Ahmad Shah then ordered all Hindus to wear distinctive marks on their head, as well as forbidding non-Muslims from wearing the turban. Extortionate demands were also placed upon the Mughal nobility. Upon being refused, Ahmad Shah dispatched his own tax collectors, demanding additional tribute. Those suspected of concealing valuables were subjected to torture, including foot whipping. Many thousands died or were crippled as a result, while others resorted to suicide. Additionally, a tax was imposed on every household in Delhi.

During this, a Maratha force under Antaji Mankeshwar roving to the south, west, and north-west of the city, pillaging those who left the city. Antaji did this until his armies were routed on 1 February by the Afghans, compelling his retreat to Mathura.

Imad ul-Mulk was forced to hand over gold and ornaments valued at 10 million rupees, and another 300,000 gold coins. Intizam-ud-Daulah was summoned, and many of his assets were confiscated, including over 10 million rupees and 100 of his wives. Unable to produce the required wealth, Intizam admitted that his father had buried a fortune and revealed that an elderly woman, Sholapuri Begum, knew its location.

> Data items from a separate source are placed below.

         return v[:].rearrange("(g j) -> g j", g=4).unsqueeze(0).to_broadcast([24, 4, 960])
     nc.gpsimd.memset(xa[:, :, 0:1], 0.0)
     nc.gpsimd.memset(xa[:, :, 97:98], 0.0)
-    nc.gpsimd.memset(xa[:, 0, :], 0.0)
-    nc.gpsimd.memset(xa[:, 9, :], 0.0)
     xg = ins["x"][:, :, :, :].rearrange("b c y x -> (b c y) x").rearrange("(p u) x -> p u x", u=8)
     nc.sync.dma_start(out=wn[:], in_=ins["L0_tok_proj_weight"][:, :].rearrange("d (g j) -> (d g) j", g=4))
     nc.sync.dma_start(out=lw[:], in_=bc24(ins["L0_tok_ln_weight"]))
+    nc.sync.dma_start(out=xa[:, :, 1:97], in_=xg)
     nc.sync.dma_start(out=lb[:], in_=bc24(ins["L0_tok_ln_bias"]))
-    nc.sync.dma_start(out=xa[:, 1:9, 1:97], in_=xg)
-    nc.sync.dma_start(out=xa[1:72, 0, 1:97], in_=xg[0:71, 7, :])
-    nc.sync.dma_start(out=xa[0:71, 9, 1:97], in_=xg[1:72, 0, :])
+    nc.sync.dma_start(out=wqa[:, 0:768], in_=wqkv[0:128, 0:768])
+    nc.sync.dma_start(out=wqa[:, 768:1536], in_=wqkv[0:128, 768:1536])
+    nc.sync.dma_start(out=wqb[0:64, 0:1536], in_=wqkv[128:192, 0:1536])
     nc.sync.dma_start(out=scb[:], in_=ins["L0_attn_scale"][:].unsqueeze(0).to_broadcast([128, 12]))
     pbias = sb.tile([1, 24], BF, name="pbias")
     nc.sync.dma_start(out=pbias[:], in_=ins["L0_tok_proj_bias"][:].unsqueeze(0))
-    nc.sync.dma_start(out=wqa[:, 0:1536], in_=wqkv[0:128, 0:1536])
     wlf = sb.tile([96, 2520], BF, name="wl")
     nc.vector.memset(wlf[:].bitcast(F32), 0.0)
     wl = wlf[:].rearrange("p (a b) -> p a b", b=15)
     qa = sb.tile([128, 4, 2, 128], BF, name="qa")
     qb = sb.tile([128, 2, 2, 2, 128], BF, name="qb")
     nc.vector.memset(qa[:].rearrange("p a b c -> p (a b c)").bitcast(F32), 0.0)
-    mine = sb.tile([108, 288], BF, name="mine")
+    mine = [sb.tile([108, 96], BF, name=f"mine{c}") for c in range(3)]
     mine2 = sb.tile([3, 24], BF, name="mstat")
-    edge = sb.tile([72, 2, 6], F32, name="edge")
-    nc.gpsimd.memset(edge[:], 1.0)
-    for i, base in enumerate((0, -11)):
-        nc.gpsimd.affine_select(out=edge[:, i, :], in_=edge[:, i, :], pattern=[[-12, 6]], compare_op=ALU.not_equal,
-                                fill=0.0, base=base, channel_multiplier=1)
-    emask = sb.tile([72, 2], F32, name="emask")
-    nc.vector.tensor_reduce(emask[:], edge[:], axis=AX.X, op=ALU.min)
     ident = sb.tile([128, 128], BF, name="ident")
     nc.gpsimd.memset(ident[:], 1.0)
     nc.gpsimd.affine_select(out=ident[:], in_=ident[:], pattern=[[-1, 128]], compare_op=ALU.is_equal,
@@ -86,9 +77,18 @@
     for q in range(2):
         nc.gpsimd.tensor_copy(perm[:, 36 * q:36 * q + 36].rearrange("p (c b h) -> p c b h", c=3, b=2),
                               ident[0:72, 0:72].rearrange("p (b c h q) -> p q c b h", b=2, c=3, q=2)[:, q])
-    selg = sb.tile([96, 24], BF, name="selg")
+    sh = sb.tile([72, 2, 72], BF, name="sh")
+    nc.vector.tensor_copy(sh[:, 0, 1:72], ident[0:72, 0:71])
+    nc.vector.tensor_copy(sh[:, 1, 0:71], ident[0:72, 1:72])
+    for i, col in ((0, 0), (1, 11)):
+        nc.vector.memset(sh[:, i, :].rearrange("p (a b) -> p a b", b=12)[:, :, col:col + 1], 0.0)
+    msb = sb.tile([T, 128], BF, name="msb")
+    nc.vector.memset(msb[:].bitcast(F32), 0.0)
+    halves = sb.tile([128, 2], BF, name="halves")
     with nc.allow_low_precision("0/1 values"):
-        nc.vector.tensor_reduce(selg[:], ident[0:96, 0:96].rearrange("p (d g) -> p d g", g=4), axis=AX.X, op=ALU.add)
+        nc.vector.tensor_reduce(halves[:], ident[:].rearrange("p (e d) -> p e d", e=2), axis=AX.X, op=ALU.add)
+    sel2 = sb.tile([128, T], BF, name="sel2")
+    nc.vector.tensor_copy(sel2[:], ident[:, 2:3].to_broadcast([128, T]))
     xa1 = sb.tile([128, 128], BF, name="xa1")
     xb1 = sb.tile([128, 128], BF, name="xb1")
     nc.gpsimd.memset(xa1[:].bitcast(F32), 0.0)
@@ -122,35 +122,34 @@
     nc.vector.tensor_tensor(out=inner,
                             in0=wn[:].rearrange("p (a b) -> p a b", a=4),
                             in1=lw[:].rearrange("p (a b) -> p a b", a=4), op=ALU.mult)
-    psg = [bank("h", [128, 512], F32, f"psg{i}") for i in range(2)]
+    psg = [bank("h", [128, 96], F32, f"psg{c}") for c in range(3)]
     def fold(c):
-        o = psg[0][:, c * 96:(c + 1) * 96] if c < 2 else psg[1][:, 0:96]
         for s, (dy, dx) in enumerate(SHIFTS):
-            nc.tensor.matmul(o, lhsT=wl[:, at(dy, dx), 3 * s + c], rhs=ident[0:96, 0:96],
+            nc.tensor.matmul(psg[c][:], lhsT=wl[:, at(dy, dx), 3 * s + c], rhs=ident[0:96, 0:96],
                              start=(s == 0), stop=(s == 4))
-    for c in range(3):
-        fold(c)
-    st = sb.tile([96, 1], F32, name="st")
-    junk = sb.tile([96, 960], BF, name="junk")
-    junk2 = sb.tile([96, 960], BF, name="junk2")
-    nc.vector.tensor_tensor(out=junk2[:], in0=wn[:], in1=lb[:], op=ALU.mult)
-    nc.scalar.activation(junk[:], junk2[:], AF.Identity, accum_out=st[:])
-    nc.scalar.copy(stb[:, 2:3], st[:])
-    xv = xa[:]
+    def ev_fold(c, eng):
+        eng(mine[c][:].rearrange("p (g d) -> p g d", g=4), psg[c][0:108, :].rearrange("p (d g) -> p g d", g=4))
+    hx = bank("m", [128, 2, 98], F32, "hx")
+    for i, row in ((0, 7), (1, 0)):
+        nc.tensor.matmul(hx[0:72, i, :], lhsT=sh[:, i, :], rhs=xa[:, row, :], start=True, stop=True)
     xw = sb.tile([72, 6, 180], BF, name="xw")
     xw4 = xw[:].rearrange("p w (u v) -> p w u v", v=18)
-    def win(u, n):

Sholapuri Begum, under threat of torture with iron pins, eventually revealed the location. After three days of digging, the Afghans recovered over 15 million rupees in cash, along with various goods, including 200 golden candles the size of a man. The wealth also included diamonds, rubies, pearls, and emeralds.

==Aftermath==
After the sacking, Ahmad Shah campaigned against the Marathas and Jats until April 1757 when he began preparing to return to Afghanistan. Upon his return to Delhi in March, the city was sacked again. The Afghan invasion had dire consequences for the Mughal Empire, as most of their troops, along with some of the best from the Bengal Subah, were forcibly deployed against the Afghans. Mere months later, the army of the Bengal Subah, weakened due to the Afghan invasion, was completely defeated at the Battle of Plassey, beginning the rise of British power in India.

As a result, It has been argued that the strength of the British Royal Navy alone did not account for their success in India, which was also shaped by the disruptions caused by the Afghan invasion, political instability in the region, the consolidation of a base in Bengal, and access to South Asian resources and sepoy forces.

The total loot Ahmad Shah carried back to Afghanistan is disputed. Its been estimated from contemporary writers that the Afghans seized 30 to 300 million rupees worth of goods. Over 28,000 elephants, camels, and mules carried Ahmad Shah's loot, alongside his 80,000 men, who carried whatever they took, with many of the Afghan cavalry returning on foot, while they loaded loot unto their horses. The massacres done by the Afghans throughout the campaign made the Yamuna River flow red with blood for two weeks.